I think you meant “hook, line and sinker.” Probably a typo. . .
Saltydog995 says
Yup, sorry about that….missed it on review since I knew what it should have said.
MI-203 says
You’re in really great shape! Best wishes to you in your transition from the military. (I retired as an O-5 in 2005.)
MI-219 says
Enjoyed your writing style. Felt like I was receiving an OPORD. In a sea of fluff(myself a frequent offender), BLUF is refreshing.
MI-250 says
Way too many years on staff!!! Task and purpose, move out.
charlie @ doginvestor.com says
Not from the US, so military isn’t a good financial option for us.
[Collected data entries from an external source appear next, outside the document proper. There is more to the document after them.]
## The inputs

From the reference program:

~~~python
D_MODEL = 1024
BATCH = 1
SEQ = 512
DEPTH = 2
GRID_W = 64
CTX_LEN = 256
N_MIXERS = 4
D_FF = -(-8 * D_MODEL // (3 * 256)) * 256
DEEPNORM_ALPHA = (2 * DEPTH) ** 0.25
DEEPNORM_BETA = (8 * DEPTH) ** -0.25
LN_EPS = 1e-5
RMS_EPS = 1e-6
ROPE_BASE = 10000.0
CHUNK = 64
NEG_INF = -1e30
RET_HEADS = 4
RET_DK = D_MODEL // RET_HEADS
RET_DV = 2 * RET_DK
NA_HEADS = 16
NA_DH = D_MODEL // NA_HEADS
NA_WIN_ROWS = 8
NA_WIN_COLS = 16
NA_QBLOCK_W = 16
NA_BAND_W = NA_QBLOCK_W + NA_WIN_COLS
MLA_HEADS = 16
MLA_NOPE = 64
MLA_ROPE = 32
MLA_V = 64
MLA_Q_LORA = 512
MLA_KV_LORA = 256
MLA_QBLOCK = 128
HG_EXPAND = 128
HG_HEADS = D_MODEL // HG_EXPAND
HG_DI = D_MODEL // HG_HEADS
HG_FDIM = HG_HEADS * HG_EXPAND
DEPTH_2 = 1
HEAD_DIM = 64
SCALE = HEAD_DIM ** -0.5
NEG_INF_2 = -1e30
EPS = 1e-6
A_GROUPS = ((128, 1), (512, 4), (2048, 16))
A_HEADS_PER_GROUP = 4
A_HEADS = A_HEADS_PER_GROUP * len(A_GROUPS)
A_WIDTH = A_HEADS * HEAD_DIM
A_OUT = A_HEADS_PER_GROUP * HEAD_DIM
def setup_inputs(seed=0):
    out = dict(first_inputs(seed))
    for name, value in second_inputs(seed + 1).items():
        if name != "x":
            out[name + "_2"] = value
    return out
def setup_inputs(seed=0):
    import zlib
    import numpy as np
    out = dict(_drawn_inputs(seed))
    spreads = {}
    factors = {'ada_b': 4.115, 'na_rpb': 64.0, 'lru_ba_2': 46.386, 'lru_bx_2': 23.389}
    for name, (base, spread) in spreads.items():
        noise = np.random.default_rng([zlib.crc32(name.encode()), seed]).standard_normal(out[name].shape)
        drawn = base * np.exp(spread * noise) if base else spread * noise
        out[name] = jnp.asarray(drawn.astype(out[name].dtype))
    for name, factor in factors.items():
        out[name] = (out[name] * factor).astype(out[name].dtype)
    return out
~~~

This is very impressive, well done on staying with the military for what is a lifestyle that most wouldn’t want. Nice to have a deployment closer to places that are pleasant, rather than near conflict areas, are you able to choose at all?
Saltydog995 says
I’ve had operational deployments to non-desirable places, but my normal assignments overseas have been to some desirable locations (luck). Little control, but they like you to feel like you have more than you really do.
Kevin says
I’m getting to these interviews later than when posted and this is a good one that I’m glad I did not miss. Ex USAF myself but enlisted only for 1 term. Wanted out but I will always be very thankful for my USAF experiences because I was at a major command in the CONUS for my entire term and had some very unique experiences working with officers that would have spoiled me for any subsequent tour of duty as an enlisted airman had I stayed in. I was encouraged to bootstrap for a commission but I just did not like that an officer who has been prior enlisted is tagged with that label for their career in the air force. A little too class based for me.
The one common thread from friends who have retired from the military is that from a total working life perspective provided you come through a military career unscathed, the retirement options are generous when combined with someone with a sharp mind and diligence as you so obviously have. And you have the option of starting a second career after retirement from an extremely secure financial position. Being 47 and 2 years from a military pension gives you all kinds of options that many others simply do not have.
The mistake you made with front loaded funds at 22, I made around 28-29 so I can empathize with that. Similar to you, I only needed to learn that lesson one time.
Sounds like you have all of your bases covered and Kudos on the saving. Wishing you well.